Program of Genomics of Differentiation, Eunice Kennedy Shriver National Institute of Child Health and Human Development, National Institutes of Health, Bethesda, Maryland 20892, USA.
Mol Cell Biol. 2010 Mar;30(5):1108-15. doi: 10.1128/MCB.00575-09. Epub 2009 Dec 28.
The 2.4-kb H19 imprinting control region (H19ICR) is required to establish parent-of-origin-specific epigenetic marks and expression patterns at the Igf2/H19 locus. H19ICR activity is regulated by DNA methylation. The ICR is methylated in sperm but not in oocytes, and this paternal chromosome-specific methylation is maintained throughout development. We recently showed that the H19ICR can work as an ICR even when inserted into the normally nonimprinted alpha fetoprotein locus. Paternal but not maternal copies of the ICR become methylated in somatic tissue. However, the ectopic ICR remains unmethylated in sperm. To extend these findings and investigate the mechanisms that lead to methylation of the H19ICR in the male germ line, we characterized novel mouse knock-in lines. Our data confirm that the 2.4-kb element is an autonomously acting ICR whose function is not dependent on germ line methylation. Ectopic ICRs become methylated in the male germ line, but the timing of methylation is influenced by the insertion site and by additional genetic information. Our results support the idea that DNA methylation is not the primary genomic imprint and that the H19ICR insertion is sufficient to transmit parent-of-origin-dependent DNA methylation patterns independent of its methylation status in sperm.

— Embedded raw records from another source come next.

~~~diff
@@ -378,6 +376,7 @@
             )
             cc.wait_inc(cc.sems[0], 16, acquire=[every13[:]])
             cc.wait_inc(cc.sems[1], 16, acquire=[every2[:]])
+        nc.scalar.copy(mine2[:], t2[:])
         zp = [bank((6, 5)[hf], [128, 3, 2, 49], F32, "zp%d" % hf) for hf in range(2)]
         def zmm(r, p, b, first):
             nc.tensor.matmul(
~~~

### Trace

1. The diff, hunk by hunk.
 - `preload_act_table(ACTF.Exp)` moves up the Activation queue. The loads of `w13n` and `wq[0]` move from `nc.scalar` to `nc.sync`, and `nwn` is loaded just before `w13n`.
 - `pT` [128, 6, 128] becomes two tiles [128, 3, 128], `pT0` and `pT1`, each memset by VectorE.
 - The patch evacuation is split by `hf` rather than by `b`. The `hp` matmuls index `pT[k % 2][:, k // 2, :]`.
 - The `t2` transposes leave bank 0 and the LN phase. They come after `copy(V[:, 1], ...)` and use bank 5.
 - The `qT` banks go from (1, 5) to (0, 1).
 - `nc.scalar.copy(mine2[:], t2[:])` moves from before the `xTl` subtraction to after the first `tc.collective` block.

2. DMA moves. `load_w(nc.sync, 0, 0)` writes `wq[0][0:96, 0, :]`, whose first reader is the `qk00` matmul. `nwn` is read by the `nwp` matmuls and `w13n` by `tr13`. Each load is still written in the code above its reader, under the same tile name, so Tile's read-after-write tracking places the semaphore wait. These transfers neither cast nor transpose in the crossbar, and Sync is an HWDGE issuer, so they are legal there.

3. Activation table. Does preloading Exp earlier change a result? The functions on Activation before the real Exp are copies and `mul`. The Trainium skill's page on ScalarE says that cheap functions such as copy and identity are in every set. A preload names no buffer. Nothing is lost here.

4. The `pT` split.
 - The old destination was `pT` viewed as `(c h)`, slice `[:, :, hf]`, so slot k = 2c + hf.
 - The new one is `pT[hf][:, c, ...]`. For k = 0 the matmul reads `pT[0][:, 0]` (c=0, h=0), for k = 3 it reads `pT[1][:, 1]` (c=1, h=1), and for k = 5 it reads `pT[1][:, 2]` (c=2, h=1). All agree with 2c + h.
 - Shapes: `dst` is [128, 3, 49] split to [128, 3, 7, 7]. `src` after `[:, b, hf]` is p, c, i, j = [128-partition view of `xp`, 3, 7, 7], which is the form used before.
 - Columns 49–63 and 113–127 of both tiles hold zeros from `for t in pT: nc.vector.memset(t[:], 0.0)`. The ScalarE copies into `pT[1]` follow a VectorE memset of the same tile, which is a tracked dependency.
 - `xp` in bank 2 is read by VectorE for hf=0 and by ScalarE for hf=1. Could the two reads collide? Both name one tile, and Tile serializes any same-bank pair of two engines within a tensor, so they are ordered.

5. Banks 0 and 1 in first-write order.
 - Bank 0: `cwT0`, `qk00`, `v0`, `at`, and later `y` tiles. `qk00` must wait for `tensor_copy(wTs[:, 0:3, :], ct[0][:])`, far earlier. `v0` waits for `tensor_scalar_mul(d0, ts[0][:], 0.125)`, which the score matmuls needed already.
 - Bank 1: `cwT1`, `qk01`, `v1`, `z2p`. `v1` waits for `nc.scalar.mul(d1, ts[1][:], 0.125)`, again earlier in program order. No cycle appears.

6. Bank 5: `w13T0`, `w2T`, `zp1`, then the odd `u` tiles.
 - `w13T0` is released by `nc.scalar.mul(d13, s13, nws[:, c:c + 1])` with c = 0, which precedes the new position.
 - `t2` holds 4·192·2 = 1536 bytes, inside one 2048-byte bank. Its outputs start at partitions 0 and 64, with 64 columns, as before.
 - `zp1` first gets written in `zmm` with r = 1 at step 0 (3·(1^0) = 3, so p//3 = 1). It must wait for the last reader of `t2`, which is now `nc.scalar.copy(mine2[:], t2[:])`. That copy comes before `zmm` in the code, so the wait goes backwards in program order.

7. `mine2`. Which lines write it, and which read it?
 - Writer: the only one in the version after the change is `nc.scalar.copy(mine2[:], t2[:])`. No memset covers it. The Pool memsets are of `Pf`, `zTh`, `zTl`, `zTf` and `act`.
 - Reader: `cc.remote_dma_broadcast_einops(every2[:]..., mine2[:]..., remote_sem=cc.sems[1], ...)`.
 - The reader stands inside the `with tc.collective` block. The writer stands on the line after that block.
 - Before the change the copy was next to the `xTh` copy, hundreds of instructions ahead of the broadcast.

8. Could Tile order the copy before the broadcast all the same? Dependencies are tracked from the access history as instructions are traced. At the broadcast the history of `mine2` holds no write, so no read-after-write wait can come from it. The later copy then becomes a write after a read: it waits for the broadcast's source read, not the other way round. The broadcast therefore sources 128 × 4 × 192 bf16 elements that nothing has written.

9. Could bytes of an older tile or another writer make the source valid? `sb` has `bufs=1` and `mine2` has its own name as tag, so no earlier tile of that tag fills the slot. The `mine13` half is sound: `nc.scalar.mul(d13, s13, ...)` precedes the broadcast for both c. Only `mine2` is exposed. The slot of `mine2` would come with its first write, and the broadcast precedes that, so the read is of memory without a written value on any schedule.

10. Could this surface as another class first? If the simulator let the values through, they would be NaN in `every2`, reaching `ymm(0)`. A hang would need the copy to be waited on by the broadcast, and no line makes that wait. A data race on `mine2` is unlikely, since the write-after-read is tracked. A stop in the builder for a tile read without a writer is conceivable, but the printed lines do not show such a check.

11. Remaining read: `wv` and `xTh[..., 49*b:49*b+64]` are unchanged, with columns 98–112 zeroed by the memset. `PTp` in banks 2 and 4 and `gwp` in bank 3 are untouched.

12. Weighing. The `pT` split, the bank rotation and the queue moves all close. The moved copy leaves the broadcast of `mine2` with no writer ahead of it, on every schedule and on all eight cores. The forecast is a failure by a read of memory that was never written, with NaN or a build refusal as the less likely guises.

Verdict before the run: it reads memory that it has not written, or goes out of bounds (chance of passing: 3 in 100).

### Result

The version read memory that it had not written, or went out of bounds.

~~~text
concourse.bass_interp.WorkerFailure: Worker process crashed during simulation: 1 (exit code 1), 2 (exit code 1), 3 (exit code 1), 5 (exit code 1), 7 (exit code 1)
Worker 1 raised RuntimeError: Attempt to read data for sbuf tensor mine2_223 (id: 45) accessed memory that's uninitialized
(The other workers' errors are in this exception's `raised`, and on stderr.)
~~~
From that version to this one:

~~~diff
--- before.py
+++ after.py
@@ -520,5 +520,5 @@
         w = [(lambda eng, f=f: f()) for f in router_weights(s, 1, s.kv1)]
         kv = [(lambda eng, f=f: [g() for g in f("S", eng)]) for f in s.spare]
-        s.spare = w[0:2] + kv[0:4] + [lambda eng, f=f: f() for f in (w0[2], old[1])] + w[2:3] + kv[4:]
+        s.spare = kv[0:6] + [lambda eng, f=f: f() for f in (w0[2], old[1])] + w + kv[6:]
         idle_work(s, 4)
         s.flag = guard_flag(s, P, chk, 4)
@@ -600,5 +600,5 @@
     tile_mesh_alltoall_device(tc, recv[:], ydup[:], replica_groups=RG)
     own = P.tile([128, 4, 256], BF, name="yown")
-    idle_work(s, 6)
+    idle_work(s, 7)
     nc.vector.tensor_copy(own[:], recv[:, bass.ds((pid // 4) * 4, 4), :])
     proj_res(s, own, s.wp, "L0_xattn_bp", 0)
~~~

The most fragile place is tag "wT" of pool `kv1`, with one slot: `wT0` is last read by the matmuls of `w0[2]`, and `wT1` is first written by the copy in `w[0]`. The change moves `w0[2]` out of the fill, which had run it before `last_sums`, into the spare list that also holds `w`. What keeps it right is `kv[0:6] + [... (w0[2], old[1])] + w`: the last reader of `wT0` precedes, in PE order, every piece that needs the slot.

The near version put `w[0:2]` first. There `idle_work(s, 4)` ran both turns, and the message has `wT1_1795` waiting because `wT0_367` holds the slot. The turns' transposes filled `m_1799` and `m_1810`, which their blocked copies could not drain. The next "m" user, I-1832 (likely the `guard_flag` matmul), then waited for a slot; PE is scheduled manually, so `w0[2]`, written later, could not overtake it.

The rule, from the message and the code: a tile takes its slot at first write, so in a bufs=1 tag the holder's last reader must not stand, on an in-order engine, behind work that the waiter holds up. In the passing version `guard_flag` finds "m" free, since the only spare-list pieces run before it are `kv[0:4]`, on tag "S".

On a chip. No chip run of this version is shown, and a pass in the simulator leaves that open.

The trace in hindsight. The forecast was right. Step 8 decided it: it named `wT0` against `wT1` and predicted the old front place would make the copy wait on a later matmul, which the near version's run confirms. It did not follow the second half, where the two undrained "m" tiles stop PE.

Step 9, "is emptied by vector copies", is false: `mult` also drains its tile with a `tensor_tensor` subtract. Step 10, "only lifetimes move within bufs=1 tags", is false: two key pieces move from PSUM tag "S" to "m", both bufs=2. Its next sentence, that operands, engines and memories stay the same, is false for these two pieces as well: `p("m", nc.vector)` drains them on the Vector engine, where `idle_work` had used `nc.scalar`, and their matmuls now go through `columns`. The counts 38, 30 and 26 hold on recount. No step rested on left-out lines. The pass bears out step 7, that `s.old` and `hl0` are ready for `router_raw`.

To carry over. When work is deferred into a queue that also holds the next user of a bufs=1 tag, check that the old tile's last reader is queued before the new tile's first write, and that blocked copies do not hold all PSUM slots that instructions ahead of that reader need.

2.4kb 的 H19 印迹控制区 (H19ICR) 是在 Igf2/H19 基因座建立亲本来源特异性表观遗传标记和表达模式所必需的。H19ICR 的活性受 DNA 甲基化调控。ICR 在精子中被甲基化,但在卵母细胞中不被甲基化,这种父本染色体特异性甲基化在整个发育过程中得到维持。我们最近表明,即使插入到通常非印迹的α胎蛋白基因座,H19ICR 也可以作为 ICR 发挥作用。父本而非母本的 ICR 在体细胞组织中被甲基化。然而,异位 ICR 在精子中保持非甲基化。为了扩展这些发现并研究导致 H19ICR 在雄性生殖系中甲基化的机制,我们对新型小鼠敲入系进行了表征。我们的数据证实,2.4kb 元件是一个自主作用的 ICR,其功能不依赖于生殖系甲基化。异位 ICR 在雄性生殖系中被甲基化,但甲基化的时间受到插入位点和其他遗传信息的影响。我们的结果支持这样一种观点,即 DNA 甲基化不是主要的基因组印迹,并且 H19ICR 的插入足以传递亲本来源依赖性的 DNA 甲基化模式,而与精子中的甲基化状态无关。